The problem -
Where does the word "stop" appear in the data? Copy every line that holds it.

[Data entries]
══════════════════════════════

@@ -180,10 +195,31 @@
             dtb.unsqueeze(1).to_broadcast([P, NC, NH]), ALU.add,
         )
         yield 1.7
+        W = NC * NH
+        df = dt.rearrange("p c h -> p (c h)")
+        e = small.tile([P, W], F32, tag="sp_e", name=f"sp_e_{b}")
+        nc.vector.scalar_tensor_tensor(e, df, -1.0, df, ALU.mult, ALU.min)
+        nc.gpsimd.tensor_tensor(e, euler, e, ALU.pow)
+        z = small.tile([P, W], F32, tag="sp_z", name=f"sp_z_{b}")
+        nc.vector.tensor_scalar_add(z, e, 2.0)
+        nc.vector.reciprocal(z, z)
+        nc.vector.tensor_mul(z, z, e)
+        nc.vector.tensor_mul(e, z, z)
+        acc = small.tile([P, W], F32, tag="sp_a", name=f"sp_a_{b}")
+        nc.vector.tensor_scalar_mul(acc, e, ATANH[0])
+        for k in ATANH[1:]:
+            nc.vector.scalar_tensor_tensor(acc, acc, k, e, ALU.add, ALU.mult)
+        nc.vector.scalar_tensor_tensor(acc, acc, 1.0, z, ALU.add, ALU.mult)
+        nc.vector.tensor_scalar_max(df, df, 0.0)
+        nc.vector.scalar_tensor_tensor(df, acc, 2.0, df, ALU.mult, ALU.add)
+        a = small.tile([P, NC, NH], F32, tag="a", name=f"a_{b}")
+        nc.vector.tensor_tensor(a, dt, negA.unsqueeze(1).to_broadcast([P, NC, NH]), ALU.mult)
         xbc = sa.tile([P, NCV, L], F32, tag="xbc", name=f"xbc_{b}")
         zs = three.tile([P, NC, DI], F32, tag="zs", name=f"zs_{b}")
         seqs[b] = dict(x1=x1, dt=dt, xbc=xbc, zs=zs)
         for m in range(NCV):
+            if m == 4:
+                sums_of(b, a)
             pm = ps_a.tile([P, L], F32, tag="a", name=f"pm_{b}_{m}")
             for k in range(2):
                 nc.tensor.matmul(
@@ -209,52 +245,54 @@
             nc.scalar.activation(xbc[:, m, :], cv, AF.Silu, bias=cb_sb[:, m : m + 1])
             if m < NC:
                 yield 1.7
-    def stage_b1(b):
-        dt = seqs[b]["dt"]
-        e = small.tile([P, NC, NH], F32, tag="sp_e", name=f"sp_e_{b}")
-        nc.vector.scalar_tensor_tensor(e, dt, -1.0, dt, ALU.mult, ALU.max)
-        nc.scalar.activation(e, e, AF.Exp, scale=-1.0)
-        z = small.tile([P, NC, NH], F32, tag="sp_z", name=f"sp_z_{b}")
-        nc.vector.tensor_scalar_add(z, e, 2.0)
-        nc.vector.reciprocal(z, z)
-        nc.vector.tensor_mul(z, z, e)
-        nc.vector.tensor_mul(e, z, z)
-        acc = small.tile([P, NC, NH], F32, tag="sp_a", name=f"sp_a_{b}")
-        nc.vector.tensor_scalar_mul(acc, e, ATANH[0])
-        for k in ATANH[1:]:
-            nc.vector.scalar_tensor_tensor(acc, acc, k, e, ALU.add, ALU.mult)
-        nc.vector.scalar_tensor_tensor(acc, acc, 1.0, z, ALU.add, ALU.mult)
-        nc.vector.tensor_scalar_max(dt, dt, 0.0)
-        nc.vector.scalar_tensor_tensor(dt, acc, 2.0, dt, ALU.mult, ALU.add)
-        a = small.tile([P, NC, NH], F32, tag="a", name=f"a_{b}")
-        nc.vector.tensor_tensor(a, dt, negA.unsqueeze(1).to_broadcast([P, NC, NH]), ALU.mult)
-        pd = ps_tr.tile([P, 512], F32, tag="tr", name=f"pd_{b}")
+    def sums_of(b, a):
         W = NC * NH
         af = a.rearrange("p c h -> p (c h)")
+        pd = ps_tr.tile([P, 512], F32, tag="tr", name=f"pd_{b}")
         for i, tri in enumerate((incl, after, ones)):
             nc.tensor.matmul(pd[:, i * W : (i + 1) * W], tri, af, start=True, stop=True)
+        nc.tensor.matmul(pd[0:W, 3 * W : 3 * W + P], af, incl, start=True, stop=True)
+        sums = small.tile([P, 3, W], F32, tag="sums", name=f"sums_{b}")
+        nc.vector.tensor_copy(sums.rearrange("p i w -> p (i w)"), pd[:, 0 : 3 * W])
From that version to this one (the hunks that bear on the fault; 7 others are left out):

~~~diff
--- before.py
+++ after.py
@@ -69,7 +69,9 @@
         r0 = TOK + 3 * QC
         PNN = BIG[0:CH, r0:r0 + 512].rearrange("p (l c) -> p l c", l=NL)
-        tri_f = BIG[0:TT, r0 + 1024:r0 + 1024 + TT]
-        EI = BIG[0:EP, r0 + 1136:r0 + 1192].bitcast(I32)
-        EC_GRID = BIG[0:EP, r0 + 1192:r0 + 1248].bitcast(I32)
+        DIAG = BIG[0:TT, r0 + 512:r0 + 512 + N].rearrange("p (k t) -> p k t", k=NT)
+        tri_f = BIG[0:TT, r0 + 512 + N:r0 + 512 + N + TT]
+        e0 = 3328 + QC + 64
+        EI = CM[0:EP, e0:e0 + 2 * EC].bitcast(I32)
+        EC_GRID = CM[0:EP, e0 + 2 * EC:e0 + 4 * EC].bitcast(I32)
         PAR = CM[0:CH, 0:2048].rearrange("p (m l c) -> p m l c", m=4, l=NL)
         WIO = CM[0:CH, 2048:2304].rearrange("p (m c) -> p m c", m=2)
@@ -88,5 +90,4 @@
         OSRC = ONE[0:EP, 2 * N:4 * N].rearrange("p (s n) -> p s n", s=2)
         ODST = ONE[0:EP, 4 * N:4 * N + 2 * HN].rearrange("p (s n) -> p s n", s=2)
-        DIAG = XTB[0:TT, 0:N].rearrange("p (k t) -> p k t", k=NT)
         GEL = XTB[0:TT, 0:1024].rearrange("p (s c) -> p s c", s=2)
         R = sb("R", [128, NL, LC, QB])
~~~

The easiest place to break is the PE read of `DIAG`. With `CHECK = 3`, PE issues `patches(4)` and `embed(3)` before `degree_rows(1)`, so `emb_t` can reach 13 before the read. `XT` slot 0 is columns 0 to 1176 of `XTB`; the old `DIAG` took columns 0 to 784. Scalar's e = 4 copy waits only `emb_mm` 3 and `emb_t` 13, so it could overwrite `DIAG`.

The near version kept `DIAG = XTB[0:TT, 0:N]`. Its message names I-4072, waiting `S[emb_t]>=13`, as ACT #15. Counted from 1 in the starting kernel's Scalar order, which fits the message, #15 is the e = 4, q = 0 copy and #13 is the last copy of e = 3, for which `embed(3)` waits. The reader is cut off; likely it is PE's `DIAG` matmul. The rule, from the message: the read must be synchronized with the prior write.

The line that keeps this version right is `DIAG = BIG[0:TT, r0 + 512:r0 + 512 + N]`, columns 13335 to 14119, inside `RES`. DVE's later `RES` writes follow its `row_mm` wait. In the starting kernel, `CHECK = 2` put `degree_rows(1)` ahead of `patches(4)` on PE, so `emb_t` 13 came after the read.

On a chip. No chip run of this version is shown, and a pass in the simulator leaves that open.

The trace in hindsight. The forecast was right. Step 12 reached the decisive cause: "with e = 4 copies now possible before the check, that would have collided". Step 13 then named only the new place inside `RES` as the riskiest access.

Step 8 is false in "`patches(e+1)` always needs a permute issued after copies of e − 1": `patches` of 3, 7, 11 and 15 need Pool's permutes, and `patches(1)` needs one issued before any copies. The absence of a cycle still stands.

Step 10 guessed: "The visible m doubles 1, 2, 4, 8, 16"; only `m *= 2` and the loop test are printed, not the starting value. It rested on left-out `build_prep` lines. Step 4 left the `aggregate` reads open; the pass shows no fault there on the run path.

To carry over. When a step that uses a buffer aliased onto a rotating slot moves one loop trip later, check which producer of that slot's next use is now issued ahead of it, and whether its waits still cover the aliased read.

══════════════════════════════

Response to the task -
             nc.tensor.matmul(pd[:, i * W : (i + 1) * W], tri, af, start=True, stop=True)
+        nc.tensor.matmul(pd[0:W, 3 * W : 3 * W + P], af, incl, start=True, stop=True)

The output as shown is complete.